Apesar da coleção de crises que acumula, presidente já foi cortejado por pelo menos cinco partidos. Agora, PP e PL travam queda de braço

Escrito por Igor Cavalcante , igor.cavalcante@svm.com.br
Presidente pode tentar reeleição em 2022
Legenda: Presidente pode tentar reeleição em 2022
Foto: Carolina Antunes/PR

Popularidade em baixa, denúncias de corrupção contra familiares e dezenas de processos de impeachment praticamente inviabilizariam qualquer político numa disputa eleitoral. Essa é a conjuntura atual em torno do presidente Jair Bolsonaro (sem partido). Ainda assim, mesmo com uma coleção de problemas, o político ainda se mostra forte para a eleição do próximo ano, apontam especialistas. Prova disso é a queda de braço entre partidos do Centrão que tentam atraí-lo para seus quadros. 
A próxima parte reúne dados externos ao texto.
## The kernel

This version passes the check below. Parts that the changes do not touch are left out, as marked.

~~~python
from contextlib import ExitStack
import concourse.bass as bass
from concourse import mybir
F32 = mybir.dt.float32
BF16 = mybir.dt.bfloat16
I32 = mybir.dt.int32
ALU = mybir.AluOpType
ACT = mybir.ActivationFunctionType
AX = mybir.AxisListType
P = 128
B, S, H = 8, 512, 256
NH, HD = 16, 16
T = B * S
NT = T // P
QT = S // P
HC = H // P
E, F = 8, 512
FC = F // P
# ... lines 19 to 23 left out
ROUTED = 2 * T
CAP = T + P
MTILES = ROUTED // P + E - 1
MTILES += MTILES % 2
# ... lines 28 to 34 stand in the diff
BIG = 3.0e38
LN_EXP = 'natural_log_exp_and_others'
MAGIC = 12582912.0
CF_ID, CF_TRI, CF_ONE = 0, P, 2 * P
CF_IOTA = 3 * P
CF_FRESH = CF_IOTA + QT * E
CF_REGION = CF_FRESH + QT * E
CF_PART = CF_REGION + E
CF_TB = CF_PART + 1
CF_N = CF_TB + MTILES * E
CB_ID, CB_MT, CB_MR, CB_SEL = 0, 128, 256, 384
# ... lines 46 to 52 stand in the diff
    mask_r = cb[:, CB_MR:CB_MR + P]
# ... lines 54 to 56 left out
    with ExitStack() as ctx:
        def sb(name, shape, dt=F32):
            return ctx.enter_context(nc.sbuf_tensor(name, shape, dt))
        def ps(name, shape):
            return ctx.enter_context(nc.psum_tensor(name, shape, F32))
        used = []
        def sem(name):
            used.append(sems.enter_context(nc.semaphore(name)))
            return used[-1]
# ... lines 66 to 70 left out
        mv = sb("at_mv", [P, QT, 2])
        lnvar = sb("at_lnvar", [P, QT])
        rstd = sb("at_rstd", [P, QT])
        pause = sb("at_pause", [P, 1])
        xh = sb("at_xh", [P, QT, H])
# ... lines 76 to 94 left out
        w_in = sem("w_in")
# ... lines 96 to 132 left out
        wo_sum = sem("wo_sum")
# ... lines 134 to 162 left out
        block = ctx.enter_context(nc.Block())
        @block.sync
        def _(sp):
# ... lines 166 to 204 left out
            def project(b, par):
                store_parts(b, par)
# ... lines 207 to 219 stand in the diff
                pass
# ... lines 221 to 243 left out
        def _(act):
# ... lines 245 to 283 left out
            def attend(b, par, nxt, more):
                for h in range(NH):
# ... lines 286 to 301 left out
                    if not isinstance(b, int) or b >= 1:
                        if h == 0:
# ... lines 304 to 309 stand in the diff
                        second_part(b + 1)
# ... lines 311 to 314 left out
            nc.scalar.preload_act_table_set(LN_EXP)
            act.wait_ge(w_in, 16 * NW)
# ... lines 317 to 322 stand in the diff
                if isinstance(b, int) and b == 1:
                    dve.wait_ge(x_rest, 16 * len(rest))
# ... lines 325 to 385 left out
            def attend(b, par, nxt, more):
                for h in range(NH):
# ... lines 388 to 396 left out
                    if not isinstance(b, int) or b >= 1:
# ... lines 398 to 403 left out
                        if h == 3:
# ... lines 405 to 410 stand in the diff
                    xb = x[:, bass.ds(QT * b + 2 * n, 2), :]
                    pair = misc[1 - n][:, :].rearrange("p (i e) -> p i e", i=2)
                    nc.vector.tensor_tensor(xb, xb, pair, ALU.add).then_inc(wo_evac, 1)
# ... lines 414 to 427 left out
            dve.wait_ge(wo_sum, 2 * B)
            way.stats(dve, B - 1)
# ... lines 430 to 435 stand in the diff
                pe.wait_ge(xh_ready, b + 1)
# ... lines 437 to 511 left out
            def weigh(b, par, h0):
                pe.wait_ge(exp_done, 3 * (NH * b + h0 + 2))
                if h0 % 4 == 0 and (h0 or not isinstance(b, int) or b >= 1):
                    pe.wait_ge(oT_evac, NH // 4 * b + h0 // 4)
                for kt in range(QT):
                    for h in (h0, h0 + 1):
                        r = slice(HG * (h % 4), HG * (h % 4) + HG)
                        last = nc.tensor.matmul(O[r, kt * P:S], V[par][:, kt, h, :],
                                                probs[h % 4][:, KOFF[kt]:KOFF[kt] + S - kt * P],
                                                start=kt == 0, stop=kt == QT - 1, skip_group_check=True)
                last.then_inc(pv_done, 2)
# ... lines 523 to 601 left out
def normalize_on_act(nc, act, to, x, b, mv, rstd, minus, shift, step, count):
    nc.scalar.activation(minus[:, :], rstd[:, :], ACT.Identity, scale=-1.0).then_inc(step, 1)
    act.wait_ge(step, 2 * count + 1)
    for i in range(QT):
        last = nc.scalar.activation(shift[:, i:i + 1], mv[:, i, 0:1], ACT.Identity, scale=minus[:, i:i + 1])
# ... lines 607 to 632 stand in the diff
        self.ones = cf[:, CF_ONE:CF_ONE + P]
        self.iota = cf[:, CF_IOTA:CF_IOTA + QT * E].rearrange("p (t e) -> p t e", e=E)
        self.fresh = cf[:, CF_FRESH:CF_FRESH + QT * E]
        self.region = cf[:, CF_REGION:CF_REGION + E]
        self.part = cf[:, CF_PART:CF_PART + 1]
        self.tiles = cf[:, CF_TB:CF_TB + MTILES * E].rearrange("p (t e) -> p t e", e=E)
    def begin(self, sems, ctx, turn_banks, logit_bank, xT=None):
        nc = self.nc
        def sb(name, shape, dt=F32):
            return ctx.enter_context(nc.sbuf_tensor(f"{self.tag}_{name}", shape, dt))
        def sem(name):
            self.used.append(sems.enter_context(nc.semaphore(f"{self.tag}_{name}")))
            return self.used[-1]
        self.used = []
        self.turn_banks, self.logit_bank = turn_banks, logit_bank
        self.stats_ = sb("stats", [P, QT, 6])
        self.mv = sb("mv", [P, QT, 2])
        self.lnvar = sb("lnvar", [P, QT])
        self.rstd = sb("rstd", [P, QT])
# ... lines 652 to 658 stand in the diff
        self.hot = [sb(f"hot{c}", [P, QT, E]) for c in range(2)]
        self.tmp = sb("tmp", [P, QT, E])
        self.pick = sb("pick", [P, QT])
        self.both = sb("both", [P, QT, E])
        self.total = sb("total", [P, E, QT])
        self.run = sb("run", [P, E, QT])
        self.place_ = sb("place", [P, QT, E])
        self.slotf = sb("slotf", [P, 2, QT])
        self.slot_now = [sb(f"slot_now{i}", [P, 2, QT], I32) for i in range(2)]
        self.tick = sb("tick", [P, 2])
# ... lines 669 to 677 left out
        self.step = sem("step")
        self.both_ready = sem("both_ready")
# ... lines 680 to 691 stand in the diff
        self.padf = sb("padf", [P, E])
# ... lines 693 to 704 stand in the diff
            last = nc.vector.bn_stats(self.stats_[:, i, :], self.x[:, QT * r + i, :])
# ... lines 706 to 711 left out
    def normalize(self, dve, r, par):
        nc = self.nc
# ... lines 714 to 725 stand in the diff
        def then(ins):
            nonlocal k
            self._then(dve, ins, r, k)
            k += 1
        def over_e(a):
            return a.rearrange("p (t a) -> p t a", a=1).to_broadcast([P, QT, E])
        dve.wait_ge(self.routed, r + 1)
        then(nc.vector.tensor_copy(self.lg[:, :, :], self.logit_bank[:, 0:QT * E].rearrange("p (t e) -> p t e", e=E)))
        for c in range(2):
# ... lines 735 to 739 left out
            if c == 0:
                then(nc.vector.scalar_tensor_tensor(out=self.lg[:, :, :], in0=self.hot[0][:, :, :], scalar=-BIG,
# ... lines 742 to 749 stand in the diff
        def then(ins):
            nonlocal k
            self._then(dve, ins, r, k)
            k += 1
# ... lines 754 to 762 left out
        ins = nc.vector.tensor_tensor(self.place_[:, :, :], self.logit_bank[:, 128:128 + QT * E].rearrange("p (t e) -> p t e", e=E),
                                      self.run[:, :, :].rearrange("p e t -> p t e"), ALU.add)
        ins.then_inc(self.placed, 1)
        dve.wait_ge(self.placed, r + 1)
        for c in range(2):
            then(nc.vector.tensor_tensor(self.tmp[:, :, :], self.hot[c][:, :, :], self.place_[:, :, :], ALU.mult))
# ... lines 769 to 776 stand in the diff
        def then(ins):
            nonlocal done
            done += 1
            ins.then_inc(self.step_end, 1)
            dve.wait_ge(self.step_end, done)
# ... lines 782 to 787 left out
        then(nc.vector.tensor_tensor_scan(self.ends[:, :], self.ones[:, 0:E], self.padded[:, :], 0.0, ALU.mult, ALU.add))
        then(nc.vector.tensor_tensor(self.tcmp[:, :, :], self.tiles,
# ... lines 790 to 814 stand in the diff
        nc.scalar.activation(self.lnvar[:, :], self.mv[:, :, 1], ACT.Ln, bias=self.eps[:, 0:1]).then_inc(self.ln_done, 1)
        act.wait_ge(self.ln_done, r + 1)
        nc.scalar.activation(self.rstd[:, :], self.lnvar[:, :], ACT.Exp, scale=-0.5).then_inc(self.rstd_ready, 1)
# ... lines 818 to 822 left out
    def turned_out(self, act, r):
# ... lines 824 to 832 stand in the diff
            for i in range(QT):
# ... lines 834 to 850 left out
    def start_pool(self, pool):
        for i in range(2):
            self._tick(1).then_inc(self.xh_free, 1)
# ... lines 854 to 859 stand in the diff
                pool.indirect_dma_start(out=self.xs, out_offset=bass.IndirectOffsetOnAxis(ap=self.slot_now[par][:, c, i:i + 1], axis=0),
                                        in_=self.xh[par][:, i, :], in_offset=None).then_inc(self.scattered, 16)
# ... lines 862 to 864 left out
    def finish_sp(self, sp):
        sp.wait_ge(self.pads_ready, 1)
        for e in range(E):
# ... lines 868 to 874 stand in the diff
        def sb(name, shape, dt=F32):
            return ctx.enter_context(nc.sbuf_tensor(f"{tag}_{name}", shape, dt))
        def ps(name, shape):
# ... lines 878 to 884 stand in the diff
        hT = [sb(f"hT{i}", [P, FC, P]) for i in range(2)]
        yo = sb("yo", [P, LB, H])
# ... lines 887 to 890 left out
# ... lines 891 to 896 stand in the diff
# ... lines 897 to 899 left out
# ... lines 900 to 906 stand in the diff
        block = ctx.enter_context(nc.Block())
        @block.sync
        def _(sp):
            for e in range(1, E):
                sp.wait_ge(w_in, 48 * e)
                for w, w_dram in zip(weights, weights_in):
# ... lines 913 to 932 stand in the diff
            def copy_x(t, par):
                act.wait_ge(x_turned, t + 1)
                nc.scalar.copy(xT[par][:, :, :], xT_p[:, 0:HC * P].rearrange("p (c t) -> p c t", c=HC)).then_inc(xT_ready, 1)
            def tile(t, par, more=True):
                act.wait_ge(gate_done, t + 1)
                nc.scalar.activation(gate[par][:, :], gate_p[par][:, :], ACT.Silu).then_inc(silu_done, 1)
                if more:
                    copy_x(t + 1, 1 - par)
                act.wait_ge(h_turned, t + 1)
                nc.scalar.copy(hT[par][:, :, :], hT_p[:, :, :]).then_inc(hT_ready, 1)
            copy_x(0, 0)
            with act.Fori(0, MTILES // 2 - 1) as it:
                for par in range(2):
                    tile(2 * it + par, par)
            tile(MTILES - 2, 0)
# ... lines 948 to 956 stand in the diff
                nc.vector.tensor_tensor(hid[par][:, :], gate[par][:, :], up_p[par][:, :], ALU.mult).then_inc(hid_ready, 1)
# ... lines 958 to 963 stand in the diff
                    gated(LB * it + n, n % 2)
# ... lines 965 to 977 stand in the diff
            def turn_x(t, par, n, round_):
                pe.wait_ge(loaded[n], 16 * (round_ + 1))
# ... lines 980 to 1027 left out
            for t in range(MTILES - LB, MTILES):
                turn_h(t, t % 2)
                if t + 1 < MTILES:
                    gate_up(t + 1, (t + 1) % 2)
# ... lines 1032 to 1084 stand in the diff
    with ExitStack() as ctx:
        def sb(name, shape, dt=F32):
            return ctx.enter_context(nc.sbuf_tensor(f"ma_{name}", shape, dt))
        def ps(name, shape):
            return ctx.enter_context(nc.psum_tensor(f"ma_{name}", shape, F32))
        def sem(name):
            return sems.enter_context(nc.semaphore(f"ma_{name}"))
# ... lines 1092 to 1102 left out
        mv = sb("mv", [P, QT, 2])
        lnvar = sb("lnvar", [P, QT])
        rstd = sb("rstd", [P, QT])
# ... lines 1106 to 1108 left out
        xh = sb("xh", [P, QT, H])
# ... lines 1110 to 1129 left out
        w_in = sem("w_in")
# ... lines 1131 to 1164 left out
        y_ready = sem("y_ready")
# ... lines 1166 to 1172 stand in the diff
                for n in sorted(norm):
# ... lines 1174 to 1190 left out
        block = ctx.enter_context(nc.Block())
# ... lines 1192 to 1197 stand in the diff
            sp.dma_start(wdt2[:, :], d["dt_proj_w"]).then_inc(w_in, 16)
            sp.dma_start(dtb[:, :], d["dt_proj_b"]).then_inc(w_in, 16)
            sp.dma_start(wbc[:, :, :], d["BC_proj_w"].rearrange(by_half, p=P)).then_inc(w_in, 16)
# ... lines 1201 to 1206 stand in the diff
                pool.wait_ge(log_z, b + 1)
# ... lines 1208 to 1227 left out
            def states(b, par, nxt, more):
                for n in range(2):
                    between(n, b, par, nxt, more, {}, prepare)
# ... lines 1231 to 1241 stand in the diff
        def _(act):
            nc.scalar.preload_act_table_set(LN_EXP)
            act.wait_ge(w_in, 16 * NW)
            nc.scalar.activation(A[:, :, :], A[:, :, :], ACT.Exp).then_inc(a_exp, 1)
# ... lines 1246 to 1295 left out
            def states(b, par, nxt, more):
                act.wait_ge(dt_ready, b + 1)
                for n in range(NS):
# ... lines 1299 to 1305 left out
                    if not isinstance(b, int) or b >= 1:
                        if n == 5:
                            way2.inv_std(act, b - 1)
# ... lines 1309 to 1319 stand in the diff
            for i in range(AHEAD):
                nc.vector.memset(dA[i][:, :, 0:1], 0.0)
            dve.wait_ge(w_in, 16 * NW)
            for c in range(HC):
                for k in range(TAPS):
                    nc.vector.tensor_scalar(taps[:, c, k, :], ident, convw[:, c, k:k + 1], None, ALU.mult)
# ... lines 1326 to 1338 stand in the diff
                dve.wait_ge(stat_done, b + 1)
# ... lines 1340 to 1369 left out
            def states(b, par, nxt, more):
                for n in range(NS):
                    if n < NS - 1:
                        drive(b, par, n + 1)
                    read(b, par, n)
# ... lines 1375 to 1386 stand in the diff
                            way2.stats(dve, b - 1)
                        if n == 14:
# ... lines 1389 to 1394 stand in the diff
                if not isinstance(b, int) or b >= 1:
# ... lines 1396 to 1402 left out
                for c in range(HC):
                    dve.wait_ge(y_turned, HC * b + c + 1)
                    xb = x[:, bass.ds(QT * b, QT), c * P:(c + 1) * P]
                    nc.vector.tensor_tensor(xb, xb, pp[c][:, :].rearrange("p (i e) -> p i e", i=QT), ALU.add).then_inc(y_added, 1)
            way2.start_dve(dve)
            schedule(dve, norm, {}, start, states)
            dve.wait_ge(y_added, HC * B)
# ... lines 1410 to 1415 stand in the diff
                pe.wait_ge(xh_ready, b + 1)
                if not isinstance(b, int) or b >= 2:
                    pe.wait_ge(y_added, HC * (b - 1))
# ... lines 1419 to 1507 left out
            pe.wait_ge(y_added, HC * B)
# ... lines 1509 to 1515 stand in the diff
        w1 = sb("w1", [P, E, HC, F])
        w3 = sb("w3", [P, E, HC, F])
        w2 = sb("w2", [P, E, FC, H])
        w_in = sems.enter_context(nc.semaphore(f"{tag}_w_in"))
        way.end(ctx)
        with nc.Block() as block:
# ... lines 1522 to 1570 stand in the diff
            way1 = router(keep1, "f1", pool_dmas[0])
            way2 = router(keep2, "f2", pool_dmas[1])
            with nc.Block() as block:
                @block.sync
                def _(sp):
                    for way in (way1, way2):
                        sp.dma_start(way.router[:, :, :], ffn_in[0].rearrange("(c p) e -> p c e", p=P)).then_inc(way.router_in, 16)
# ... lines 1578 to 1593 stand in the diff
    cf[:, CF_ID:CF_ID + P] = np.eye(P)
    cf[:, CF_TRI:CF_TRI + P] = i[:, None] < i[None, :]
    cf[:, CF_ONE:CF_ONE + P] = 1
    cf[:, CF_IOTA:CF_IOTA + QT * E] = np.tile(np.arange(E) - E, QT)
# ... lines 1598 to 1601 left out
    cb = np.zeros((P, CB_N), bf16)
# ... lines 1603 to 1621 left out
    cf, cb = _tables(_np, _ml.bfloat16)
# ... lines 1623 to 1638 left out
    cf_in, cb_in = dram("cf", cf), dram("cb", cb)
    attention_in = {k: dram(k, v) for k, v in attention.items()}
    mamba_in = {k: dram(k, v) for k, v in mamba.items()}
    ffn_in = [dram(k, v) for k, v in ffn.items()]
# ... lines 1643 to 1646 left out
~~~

O presidente já foi cortejado pelo PSL, sigla que o abrigou em 2018. As tratativas, no entanto, não avançaram e agora a legenda se funde ao DEM para lançar o União Brasil. Outra sigla que se aproximou do chefe do Executivo nacional foi o Patriota. Manobras de parte do diretório nacional da sigla para filiar o presidente  foram o estopim para um embate interno que acabou afastando o chefe do Executivo nacional da legenda – ainda que seu filho, o senador Flávio Bolsonaro, tenha se filiado.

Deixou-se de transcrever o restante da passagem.